◆ Prompt: Among the entries below, take the line with "6. After evict(4): limit" and the line with "Products at m", and output them and every line between them exactly, with nothing else.

Excerpts from a dataset:

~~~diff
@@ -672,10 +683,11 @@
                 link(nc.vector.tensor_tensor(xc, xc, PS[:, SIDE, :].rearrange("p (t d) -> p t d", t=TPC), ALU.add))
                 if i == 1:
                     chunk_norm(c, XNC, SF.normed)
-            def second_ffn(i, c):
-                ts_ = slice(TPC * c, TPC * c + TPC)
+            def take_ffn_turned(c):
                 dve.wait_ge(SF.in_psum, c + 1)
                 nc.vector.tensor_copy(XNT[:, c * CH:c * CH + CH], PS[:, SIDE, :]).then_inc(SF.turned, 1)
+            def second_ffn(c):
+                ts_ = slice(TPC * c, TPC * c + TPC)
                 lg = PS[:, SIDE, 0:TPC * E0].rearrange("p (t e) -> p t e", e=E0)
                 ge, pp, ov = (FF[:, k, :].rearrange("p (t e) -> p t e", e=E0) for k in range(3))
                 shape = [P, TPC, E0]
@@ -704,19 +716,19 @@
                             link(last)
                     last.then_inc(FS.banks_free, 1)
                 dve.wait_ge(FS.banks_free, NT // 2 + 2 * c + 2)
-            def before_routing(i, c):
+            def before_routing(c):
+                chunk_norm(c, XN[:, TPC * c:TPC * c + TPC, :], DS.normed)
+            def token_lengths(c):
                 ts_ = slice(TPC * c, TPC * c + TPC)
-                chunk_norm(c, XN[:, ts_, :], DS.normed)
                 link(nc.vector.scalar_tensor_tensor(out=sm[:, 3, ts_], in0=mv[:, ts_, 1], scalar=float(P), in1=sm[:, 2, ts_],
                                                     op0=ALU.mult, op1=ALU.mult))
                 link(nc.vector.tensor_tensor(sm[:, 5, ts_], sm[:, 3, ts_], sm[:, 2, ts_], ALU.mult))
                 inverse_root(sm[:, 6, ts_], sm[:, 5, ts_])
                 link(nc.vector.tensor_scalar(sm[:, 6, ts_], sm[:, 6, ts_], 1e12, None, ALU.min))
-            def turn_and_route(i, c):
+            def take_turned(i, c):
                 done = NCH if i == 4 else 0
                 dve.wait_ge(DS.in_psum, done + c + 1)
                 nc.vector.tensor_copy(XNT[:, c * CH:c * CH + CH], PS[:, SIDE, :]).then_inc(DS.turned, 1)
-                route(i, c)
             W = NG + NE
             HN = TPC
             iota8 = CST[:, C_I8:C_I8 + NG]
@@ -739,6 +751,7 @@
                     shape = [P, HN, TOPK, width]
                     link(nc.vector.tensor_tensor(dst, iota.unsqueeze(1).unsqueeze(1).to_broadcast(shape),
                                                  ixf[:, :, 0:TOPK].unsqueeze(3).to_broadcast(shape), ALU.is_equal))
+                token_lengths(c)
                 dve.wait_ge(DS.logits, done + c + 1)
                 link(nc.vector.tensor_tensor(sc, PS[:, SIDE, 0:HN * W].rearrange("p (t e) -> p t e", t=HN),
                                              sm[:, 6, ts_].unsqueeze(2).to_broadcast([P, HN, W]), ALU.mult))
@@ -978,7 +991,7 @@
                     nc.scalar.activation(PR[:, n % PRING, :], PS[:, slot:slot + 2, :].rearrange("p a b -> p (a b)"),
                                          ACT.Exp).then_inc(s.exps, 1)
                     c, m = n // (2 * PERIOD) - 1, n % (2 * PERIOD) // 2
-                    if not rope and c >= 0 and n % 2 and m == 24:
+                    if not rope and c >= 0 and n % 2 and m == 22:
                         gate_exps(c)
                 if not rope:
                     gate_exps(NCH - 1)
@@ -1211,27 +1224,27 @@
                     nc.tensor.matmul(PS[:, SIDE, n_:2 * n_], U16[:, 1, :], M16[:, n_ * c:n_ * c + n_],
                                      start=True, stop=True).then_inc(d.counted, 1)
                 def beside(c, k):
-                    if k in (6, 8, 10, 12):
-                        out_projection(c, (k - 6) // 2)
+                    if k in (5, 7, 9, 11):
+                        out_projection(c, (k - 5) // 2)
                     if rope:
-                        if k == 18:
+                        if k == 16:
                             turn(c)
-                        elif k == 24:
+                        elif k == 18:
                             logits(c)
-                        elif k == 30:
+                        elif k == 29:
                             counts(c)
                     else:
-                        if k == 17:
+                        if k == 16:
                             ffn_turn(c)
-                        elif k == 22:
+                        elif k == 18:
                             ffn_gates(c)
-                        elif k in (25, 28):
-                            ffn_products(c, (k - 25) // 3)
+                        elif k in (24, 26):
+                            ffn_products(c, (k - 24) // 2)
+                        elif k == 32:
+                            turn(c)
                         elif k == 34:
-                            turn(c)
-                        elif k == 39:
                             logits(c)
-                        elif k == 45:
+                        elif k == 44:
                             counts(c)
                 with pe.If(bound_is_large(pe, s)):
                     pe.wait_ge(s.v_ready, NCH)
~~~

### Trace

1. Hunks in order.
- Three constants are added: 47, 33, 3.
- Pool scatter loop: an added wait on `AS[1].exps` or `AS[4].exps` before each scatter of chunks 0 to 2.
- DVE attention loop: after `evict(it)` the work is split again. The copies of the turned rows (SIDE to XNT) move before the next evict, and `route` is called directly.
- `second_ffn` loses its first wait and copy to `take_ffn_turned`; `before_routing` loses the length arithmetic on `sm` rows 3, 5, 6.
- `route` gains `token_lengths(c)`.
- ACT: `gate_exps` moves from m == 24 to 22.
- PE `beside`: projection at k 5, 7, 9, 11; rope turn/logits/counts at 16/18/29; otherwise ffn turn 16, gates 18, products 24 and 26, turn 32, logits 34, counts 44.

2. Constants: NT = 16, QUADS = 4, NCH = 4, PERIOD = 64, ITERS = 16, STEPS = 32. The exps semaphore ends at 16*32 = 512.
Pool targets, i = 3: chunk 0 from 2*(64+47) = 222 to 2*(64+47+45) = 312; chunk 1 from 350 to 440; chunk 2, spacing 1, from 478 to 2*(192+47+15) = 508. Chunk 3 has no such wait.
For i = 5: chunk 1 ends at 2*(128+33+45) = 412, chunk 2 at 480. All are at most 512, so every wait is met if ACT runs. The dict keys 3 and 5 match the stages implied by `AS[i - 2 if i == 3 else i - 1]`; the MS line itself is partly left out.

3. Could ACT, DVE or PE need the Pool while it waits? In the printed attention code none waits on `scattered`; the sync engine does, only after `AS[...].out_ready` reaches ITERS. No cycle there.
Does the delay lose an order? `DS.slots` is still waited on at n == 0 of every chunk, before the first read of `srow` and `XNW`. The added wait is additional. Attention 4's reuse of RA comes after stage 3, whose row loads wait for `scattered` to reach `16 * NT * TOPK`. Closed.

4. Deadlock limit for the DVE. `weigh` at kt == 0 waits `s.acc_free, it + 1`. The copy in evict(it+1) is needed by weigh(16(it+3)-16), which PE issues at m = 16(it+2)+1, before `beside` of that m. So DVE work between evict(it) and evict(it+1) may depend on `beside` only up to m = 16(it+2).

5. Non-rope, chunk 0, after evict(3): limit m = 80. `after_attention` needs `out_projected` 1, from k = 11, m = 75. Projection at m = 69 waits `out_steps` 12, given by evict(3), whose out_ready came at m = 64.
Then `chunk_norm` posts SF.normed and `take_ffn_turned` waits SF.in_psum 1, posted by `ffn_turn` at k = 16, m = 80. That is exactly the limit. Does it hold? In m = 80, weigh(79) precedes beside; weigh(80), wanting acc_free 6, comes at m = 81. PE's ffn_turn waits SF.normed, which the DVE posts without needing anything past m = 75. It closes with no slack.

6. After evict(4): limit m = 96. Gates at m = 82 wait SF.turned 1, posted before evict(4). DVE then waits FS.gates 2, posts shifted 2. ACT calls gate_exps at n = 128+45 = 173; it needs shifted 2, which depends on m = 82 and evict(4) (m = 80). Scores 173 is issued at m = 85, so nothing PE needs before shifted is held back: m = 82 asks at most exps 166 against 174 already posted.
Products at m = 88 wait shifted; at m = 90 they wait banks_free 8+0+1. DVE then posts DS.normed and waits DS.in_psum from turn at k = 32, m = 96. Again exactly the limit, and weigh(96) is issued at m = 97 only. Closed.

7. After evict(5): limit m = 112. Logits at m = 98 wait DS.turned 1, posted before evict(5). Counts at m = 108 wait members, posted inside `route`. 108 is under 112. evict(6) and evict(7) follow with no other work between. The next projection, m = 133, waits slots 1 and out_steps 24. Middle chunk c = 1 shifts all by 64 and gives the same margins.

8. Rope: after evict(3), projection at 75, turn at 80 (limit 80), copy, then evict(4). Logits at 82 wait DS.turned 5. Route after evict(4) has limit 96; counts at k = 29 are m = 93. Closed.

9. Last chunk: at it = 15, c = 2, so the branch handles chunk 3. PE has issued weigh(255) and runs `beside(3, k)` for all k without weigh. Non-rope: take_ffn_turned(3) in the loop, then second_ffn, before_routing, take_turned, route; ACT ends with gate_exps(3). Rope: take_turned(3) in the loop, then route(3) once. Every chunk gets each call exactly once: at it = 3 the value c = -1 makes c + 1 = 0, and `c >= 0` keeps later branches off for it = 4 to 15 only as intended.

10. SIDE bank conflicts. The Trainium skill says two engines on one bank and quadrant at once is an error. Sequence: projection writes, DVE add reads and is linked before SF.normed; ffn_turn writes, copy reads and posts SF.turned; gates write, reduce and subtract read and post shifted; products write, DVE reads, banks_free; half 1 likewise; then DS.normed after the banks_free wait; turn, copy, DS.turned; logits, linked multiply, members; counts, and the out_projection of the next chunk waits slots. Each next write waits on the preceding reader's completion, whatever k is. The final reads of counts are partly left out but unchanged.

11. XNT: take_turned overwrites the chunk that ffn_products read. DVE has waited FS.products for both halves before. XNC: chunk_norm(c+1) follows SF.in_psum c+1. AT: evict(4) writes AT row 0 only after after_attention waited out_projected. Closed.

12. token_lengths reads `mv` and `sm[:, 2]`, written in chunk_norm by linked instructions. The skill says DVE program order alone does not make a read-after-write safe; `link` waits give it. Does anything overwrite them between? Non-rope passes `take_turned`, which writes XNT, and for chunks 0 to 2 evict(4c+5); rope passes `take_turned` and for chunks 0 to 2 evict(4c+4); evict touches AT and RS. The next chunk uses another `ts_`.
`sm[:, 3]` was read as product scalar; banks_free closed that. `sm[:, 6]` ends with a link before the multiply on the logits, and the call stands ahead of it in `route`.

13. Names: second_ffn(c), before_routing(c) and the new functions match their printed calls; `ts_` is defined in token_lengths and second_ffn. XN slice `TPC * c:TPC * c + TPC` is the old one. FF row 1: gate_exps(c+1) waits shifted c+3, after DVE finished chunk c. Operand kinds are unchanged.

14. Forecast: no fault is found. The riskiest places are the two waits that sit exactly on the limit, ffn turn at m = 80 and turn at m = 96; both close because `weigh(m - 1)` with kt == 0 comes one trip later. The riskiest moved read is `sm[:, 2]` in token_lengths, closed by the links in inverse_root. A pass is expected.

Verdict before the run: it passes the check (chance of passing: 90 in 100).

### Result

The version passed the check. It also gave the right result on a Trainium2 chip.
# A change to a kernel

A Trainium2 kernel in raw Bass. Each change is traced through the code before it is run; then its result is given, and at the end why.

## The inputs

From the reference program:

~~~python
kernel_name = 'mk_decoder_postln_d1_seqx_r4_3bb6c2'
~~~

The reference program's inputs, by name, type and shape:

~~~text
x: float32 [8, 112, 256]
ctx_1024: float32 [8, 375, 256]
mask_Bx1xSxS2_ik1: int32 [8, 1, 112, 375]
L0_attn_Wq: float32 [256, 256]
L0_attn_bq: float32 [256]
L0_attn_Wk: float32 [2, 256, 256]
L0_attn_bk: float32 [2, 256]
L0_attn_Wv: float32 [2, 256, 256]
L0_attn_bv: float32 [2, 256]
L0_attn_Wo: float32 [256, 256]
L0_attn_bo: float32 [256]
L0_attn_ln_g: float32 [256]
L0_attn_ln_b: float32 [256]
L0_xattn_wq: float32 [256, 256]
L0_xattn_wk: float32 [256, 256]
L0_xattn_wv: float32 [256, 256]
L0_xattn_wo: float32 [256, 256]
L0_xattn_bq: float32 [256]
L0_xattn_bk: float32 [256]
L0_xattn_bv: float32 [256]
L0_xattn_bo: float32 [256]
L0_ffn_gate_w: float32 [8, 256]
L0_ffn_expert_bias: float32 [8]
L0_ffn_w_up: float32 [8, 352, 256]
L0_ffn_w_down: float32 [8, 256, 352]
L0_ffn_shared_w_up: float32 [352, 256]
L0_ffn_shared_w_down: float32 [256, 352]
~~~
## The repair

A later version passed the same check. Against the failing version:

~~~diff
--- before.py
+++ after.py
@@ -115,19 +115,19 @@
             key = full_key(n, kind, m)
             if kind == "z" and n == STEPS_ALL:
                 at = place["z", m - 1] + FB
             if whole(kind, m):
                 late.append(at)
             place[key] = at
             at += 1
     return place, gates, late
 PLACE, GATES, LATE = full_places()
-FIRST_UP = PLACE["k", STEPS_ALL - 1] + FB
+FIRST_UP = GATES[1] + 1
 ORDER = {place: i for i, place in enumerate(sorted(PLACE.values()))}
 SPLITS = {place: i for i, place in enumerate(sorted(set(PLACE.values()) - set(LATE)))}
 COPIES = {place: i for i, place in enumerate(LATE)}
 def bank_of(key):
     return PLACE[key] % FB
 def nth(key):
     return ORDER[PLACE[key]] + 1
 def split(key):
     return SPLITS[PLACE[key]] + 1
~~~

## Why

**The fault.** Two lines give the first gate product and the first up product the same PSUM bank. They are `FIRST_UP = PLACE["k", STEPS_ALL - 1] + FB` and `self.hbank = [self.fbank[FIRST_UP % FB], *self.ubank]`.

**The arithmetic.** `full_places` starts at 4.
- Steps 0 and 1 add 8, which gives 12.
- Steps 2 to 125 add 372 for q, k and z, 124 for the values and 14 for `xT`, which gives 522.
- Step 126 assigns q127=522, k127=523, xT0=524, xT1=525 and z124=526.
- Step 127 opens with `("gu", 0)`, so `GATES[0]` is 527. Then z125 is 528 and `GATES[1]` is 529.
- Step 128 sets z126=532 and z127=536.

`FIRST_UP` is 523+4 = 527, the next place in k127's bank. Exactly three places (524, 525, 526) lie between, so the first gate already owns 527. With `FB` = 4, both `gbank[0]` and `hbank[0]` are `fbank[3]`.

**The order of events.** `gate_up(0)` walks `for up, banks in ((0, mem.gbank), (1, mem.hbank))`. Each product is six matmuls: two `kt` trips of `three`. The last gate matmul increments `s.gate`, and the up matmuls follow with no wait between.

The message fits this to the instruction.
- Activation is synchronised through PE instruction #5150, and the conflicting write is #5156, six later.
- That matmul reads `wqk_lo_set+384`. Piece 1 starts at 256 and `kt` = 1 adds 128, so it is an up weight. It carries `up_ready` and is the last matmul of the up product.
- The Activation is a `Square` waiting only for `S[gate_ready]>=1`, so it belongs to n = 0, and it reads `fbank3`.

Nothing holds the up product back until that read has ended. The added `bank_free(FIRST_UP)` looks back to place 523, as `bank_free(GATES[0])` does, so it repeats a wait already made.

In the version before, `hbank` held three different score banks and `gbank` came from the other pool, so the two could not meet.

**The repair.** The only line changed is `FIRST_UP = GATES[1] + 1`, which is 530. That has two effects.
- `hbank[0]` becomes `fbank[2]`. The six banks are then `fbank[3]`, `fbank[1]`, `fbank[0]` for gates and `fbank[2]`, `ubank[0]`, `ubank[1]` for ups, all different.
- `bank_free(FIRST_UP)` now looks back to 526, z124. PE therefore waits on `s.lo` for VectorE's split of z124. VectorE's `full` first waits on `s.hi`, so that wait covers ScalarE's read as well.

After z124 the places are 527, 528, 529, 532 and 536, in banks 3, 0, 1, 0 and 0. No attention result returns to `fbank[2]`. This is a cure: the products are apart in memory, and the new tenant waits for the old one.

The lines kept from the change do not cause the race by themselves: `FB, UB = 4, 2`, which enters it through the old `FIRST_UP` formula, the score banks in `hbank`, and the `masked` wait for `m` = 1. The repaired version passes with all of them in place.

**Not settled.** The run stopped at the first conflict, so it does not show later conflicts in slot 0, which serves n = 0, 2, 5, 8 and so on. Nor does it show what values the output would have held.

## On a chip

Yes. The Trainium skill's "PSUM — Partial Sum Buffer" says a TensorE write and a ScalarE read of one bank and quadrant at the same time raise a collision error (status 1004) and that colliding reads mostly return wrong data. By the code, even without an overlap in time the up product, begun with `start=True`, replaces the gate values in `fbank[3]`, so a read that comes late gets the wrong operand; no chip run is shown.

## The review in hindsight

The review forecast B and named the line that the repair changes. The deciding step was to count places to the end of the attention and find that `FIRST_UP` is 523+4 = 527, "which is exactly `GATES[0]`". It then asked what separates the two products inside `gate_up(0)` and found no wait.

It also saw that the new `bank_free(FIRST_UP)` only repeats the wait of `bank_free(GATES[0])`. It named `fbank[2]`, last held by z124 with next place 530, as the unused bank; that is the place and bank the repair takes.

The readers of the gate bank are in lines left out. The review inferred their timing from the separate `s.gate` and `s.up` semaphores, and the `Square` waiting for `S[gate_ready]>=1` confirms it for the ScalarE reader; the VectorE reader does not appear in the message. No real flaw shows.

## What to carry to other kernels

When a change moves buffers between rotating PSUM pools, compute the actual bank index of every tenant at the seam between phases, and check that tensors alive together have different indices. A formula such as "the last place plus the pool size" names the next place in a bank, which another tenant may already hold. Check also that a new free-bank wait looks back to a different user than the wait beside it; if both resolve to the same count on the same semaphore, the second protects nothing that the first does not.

◆ Response to this task:
6. After evict(4): limit m = 96. Gates at m = 82 wait SF.turned 1, posted before evict(4). DVE then waits FS.gates 2, posts shifted 2. ACT calls gate_exps at n = 128+45 = 173; it needs shifted 2, which depends on m = 82 and evict(4) (m = 80). Scores 173 is issued at m = 85, so nothing PE needs before shifted is held back: m = 82 asks at most exps 166 against 174 already posted.
Products at m = 88 wait shifted; at m = 90 they wait banks_free 8+0+1. DVE then posts DS.normed and waits DS.in_psum from turn at k = 32, m = 96. Again exactly the limit, and weigh(96) is issued at m = 97 only. Closed.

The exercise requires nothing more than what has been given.